The resolution of the case, which affected international jurisprudence, took 6 years; the case
ended on 8 July 2016. The World Bank [ICSID] ruled in favor of Uruguay, forcing the
demandant to pay the costs of the defendants and the court. The final report established
that Philip Morris had to pay 7 million dollars to the country for judicial expenses, in addition
to paying different amounts for the fees and administrative expenses of the three arbitrators
and the CADI. Gary Born emitted a discordant decision in two of the points of the judicial
failure.

After its victory in the case, the government declared that from 2017 cigarettes in Uruguay will
be sold in generic packaging.

In my opinion, the decision of the international arbitration court to win Uruguay is a very
appropriate thing.

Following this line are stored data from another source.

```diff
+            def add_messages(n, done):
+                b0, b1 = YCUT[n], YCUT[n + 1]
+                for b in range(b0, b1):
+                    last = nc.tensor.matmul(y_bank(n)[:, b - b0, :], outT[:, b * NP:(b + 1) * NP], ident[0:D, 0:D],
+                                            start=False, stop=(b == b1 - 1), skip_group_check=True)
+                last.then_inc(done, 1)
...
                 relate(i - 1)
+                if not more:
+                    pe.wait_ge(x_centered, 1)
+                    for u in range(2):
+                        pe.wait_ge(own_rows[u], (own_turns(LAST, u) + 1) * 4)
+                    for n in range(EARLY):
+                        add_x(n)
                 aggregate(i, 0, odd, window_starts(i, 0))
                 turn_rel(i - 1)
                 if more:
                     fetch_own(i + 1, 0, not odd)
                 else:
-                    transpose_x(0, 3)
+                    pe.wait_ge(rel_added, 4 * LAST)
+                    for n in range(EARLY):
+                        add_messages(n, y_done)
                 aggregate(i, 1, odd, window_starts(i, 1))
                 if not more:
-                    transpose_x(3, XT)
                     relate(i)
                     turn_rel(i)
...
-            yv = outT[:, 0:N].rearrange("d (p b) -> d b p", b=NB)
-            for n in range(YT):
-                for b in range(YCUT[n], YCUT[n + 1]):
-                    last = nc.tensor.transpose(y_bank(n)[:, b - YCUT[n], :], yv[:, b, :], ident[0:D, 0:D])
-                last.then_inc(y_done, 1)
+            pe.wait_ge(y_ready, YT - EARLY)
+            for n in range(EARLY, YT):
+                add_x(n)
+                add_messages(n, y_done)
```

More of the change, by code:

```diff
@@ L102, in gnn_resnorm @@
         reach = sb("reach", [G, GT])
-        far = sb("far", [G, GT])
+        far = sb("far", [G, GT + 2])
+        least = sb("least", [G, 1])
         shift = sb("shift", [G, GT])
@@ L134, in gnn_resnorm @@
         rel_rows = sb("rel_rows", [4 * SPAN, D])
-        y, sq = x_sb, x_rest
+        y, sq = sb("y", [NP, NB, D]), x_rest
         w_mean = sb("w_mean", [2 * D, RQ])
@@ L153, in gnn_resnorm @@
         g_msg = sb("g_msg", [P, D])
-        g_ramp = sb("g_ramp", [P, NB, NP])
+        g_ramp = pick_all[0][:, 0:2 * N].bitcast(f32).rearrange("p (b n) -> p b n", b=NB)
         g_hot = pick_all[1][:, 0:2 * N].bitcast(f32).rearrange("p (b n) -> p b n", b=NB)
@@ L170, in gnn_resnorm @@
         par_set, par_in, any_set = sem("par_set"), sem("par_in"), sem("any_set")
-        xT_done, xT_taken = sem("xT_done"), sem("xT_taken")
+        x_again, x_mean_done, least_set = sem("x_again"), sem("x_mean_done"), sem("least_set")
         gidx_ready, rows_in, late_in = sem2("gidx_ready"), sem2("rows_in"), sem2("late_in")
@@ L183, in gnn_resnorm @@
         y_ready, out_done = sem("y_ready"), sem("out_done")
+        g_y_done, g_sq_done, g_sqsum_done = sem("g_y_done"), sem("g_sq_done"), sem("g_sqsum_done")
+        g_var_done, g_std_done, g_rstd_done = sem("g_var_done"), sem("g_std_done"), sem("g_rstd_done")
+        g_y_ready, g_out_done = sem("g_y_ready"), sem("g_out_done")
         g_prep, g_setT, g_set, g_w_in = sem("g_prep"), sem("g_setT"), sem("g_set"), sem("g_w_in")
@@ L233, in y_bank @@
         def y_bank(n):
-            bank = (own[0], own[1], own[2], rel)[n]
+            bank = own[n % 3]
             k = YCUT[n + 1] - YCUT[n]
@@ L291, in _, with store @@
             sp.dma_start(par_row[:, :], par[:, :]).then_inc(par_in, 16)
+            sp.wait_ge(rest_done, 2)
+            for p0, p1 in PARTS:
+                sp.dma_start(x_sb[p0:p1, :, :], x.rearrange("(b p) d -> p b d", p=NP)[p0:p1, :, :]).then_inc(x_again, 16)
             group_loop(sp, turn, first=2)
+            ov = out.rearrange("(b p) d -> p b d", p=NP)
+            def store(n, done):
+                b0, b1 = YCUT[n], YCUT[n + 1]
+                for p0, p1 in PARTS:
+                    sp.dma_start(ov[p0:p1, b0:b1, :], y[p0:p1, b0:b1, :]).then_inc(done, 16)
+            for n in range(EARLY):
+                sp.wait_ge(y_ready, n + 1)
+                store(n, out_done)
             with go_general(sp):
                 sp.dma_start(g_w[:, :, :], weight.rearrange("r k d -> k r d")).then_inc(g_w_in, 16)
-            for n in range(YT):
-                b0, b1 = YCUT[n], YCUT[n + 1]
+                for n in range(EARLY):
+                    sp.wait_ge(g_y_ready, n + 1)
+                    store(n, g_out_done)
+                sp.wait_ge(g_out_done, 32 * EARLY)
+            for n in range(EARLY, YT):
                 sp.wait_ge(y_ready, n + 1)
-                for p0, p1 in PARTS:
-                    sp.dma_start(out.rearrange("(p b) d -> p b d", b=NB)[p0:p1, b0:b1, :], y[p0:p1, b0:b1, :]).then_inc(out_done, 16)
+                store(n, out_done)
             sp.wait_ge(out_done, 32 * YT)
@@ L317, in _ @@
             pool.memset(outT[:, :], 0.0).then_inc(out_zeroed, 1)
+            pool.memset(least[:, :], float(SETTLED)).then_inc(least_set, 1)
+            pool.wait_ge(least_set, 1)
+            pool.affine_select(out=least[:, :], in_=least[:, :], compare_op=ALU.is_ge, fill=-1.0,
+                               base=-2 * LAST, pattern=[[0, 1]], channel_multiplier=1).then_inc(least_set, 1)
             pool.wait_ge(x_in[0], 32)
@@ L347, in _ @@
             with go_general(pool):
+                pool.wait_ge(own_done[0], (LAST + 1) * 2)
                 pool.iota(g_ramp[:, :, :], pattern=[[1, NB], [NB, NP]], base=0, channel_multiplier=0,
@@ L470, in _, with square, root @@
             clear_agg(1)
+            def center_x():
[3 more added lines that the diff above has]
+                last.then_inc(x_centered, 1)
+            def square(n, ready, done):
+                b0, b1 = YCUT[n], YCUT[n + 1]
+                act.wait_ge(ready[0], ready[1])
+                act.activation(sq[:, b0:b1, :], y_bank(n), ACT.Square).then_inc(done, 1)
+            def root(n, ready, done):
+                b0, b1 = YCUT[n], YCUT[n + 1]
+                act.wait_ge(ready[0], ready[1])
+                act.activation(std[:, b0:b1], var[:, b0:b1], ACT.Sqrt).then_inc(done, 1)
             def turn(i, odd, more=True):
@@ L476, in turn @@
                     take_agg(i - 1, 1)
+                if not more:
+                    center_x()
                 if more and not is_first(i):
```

The two main rules governed by Uruguay regarding the single presentation
requirements and 80/80 regulation do not constitute a breach of obligations under the Bilateral
Investment Agreement (BIT) between Uruguay and Switzerland.

The rules restrict cigarette brands to only use one type of packaging to prevent several terms
(such as light and mild) and the rule to include 80% pictorial health warnings (PHW) on
cigarette packages to reduce the adverse effects of smoking are part of Uruguay's
comprehensive approach in consuming tobacco to reduce deaths and diseases caused by
tobacco consumption.

The victory of Uruguay, in this case, should be able to mobilize many countries in the world to
implement the World Health Organization Framework Convention on Tobacco Control and
and get more attention of governments including Indonesia as one of the countries with the
most smokers in the world. The government should be more effective in regulating policies for
public health and decrease cigarette industry intervention on policymakers.